Unifor Local 111
- Headquarters: New Westminster, British Columbia
- Location: Canada;
- Members: 3300
- Key people: Mike McMillan (President); Harb Kular (First Vice President); Jason McCormick (Second Vice President); Jas Thind (Financial Secretary); Jessie Rana (Recording Secretary); Ray Beattie (Community Shuttle Executive Officer); Vanessa Caron (Office Admin); Jennifer Lashley (Office Admin);
- Parent organization: Unifor
- Website: www.unifor111.ca

= Unifor Local 111 =

Former logo as Canadian Auto Workers Local 111.

Unifor Local 111 is a local union of the general trade union Unifor. It represents conventional and community bus operators for Coast Mountain Bus Company in Metro Vancouver. It was founded as Canadian Auto Workers Local 111 from the remnants of the Independent Canadian Transit Union, which had acrimoniously broken from the U.S.-dominated Amalgamated Transit Union. ICTU was a maverick union, never part of the labour mainstream, and eventually the ICTU membership voted to reenter the labour establishment by joining the Canadian Auto Workers, which ironically broke from U.S.-dominated United Auto Workers about the same time ICTU came into being.

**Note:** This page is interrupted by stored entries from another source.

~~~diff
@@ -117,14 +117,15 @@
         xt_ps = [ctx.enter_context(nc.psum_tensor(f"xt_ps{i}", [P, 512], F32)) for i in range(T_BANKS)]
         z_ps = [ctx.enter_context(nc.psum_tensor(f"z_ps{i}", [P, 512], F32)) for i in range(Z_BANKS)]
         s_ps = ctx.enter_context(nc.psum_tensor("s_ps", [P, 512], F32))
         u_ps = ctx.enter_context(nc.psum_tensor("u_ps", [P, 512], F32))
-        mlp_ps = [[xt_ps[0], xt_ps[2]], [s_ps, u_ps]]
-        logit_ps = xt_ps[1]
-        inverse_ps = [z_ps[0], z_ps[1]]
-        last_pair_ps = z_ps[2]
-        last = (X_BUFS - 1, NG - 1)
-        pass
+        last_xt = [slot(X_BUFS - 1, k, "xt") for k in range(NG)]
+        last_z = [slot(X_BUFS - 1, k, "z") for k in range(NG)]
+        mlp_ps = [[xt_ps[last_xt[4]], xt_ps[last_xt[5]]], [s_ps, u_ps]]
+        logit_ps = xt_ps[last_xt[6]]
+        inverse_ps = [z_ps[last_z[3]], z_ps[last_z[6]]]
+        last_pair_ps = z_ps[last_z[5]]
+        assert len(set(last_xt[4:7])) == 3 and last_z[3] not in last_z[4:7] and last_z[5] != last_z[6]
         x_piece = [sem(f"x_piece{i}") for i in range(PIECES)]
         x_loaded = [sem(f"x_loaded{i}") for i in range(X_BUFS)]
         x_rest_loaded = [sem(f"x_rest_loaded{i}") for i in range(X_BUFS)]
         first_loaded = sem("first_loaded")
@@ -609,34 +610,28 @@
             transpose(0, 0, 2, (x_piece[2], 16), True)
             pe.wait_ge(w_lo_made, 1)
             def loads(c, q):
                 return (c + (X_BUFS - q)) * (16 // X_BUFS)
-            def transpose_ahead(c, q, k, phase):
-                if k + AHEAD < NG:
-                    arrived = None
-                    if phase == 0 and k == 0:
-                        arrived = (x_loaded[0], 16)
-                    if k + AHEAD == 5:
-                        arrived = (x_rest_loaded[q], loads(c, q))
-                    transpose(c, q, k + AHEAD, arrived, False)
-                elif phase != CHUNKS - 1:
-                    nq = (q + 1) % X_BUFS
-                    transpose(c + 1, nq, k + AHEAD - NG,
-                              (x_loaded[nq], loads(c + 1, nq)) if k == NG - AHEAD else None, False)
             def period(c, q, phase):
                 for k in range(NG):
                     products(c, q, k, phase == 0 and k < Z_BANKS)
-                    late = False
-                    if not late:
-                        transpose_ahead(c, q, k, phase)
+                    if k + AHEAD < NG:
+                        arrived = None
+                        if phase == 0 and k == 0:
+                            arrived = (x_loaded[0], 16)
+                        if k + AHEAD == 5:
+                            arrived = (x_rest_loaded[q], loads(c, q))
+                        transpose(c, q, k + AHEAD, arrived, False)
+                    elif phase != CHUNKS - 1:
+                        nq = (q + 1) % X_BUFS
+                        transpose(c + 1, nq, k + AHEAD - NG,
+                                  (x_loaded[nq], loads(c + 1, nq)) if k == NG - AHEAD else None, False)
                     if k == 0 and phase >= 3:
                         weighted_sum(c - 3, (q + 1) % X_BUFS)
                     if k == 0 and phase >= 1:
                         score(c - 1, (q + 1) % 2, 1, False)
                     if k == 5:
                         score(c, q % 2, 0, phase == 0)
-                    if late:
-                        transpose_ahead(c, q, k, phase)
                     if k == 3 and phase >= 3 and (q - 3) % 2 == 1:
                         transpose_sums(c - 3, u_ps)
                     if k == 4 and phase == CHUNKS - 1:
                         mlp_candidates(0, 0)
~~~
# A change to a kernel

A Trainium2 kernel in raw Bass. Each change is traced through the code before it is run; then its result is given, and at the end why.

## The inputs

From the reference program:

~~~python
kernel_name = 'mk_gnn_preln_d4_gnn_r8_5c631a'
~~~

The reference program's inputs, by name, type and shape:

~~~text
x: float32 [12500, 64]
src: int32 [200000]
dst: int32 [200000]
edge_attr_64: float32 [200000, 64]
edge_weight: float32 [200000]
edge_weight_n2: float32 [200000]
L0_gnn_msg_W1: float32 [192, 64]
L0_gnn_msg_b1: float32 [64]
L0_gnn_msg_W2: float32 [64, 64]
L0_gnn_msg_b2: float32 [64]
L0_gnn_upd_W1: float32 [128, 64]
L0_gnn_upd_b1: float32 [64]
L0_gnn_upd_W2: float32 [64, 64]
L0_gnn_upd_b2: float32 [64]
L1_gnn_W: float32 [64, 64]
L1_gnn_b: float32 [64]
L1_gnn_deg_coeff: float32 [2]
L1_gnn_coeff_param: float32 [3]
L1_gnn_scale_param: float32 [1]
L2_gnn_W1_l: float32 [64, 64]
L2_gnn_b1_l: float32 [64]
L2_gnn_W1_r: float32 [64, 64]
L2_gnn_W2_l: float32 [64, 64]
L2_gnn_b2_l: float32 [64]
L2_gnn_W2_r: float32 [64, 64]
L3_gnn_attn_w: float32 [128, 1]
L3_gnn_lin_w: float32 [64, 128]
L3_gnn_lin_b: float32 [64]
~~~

The union has pushed for changes in fare collection procedures on buses which would reduce confrontations between drivers and passengers.

It has had internal disagreements over the strategy of TransLink, the agency which funds transportation in Greater Vancouver.

There was a bitter strike in 2001.

The union convinced the B.C. Human Rights Tribunal to force the employer to discontinue an attendance management system which it claimed discriminated against employees with a disability.

==Political campaign==
On October 21, 2008 the local launched a public awareness campaign calling for "More Buses Now". It is a campaign designed to draw attention to the public demands for more service in the Metro Vancouver area and is driven by leaflets, advertising, and the website MoreBusesNow.com.